| What the task asks |
Below are several records. Retype exactly those lines running from the one with "this place holds." through the one with "6 are covered.", end lines included, and no others.

| Excerpts from a dataset |
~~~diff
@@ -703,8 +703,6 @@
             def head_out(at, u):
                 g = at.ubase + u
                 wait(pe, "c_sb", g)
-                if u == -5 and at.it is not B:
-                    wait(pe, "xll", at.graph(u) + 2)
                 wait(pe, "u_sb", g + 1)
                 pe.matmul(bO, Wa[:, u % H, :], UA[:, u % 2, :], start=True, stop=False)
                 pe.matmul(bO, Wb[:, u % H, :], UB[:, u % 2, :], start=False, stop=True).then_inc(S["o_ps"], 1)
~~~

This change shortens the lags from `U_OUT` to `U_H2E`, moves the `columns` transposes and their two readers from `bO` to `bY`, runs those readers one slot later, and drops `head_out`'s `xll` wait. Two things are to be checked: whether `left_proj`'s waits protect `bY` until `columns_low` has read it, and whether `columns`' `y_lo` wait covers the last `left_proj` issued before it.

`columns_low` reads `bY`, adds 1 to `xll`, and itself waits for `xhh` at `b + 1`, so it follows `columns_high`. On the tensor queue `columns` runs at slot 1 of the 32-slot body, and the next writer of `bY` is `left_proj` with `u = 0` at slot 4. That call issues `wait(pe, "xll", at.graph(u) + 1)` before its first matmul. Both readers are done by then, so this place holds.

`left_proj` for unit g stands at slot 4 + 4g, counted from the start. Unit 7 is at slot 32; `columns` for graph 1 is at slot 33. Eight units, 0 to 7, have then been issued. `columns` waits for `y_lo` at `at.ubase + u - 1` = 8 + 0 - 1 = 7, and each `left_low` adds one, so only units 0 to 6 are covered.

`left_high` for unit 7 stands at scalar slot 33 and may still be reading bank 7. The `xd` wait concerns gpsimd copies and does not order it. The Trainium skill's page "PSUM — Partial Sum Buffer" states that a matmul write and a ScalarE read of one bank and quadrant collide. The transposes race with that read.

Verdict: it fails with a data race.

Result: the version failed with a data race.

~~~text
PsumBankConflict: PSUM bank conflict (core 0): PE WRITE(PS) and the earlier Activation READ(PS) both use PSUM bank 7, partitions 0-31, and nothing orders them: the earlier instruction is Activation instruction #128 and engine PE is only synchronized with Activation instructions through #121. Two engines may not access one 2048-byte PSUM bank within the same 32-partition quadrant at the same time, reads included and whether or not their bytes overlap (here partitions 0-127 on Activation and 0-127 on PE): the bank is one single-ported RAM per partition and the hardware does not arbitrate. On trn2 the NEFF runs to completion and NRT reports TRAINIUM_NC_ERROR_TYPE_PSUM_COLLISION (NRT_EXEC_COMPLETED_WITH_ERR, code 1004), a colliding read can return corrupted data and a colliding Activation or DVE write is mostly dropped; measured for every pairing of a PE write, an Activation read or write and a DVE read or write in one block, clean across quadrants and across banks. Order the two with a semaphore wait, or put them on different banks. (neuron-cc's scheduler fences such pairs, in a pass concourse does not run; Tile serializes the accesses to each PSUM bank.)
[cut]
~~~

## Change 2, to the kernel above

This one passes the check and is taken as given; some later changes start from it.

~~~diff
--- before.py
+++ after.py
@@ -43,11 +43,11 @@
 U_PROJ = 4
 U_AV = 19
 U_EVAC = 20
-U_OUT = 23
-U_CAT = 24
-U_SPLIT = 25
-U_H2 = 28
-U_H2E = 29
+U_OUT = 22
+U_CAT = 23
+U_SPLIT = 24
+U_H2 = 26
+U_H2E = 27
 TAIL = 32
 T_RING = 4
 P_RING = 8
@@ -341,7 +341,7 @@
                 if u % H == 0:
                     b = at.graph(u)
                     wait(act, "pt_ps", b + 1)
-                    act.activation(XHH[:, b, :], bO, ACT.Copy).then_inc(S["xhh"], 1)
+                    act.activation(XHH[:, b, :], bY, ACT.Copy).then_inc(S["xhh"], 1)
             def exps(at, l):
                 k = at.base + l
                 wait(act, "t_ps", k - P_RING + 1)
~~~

--

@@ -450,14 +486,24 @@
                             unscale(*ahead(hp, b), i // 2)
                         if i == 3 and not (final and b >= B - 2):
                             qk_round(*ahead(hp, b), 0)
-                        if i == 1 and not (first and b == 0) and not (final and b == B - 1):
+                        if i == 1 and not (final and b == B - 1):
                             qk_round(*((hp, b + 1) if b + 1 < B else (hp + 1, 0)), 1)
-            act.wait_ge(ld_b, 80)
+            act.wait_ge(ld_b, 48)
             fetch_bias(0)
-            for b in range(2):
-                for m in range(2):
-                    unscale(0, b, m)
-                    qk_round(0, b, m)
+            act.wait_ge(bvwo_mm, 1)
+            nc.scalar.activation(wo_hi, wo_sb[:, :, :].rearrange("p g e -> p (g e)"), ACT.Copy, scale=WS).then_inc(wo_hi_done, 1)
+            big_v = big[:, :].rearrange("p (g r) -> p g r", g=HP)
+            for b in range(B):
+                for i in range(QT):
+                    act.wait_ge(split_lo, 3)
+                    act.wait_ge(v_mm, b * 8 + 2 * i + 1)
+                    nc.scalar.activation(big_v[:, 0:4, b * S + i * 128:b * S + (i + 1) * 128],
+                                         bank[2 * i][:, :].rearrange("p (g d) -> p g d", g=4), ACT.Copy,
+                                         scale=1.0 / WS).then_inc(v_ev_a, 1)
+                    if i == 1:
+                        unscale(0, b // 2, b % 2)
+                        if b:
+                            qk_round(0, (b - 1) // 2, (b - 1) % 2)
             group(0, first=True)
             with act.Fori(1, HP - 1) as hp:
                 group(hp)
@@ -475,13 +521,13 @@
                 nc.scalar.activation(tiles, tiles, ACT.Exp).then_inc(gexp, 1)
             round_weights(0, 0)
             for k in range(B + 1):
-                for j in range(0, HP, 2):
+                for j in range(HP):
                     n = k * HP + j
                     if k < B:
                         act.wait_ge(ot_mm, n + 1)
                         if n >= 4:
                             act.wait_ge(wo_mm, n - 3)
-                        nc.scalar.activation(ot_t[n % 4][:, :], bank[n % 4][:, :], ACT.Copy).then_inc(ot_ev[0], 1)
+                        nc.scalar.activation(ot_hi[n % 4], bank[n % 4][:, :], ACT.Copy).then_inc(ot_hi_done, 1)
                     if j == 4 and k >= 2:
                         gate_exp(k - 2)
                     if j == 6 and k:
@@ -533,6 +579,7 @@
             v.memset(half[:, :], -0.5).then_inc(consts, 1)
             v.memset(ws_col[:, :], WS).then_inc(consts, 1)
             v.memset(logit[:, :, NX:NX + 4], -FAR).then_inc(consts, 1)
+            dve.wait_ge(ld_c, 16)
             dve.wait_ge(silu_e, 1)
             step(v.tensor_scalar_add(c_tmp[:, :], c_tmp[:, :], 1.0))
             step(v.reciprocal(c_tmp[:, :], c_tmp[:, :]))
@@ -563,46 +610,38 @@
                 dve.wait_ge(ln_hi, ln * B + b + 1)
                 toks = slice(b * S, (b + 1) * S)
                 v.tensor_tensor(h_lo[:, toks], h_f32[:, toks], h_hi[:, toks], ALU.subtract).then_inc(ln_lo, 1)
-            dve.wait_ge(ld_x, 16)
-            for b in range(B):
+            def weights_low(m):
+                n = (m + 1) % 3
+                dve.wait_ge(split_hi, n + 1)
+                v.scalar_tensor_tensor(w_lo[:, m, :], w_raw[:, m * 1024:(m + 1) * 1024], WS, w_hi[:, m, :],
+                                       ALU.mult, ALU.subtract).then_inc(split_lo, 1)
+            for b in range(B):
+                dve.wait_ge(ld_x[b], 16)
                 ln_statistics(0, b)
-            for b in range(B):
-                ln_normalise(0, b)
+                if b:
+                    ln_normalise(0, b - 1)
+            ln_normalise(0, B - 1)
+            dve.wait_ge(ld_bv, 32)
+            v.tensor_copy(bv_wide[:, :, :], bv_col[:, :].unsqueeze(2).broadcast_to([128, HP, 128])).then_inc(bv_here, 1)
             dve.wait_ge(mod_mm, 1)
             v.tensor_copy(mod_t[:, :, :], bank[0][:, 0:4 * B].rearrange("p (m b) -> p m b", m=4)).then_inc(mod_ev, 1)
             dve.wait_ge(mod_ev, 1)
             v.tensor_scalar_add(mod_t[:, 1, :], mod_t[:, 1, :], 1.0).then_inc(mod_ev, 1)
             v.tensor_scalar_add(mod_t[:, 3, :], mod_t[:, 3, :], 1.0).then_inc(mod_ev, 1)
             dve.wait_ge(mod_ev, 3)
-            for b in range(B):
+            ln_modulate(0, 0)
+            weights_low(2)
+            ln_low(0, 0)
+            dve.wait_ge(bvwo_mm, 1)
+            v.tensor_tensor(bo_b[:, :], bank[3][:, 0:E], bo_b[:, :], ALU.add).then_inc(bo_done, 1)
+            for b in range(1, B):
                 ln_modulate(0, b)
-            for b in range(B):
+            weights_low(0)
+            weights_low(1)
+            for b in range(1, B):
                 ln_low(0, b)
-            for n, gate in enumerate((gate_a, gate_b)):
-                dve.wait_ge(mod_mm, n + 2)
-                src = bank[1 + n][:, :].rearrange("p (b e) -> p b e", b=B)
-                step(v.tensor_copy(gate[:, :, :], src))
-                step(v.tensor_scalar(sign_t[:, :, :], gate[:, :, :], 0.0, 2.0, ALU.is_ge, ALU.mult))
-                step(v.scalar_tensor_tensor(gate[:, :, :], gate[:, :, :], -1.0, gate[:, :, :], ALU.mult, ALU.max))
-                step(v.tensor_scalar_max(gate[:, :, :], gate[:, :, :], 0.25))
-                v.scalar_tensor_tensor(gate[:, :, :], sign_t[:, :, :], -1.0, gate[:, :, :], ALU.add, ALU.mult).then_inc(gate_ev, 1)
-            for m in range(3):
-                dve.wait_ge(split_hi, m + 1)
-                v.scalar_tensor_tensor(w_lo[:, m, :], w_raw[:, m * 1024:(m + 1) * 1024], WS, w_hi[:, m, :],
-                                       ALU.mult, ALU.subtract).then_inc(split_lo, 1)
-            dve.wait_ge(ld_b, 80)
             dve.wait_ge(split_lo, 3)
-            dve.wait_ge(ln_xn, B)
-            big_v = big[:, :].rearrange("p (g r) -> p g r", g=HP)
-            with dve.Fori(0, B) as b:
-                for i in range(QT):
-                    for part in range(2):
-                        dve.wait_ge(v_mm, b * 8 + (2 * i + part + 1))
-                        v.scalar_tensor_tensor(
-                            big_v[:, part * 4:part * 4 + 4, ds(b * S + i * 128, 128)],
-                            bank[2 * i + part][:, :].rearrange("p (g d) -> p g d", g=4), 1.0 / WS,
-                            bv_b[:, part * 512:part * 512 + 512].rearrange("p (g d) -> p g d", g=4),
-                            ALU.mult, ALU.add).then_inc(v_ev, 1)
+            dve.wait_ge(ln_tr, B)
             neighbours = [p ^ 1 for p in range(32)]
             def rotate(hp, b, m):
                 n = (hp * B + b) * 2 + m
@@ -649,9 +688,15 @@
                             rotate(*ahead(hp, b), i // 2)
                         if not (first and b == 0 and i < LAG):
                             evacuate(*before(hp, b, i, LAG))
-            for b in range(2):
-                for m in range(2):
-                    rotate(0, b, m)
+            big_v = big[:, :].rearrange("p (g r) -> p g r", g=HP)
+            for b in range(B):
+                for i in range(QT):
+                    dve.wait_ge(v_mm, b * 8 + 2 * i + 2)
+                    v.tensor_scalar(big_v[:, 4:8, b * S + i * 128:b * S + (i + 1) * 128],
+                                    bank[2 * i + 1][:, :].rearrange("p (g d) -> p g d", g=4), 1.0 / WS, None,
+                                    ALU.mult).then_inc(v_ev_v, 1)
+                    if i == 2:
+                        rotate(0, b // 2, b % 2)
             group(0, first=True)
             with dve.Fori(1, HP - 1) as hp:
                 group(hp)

| Exercise answer |
`columns_low` reads `bY`, adds 1 to `xll`, and itself waits for `xhh` at `b + 1`, so it follows `columns_high`. On the tensor queue `columns` runs at slot 1 of the 32-slot body, and the next writer of `bY` is `left_proj` with `u = 0` at slot 4. That call issues `wait(pe, "xll", at.graph(u) + 1)` before its first matmul. Both readers are done by then, so this place holds.

`left_proj` for unit g stands at slot 4 + 4g, counted from the start. Unit 7 is at slot 32; `columns` for graph 1 is at slot 33. Eight units, 0 to 7, have then been issued. `columns` waits for `y_lo` at `at.ubase + u - 1` = 8 + 0 - 1 = 7, and each `left_low` adds one, so only units 0 to 6 are covered.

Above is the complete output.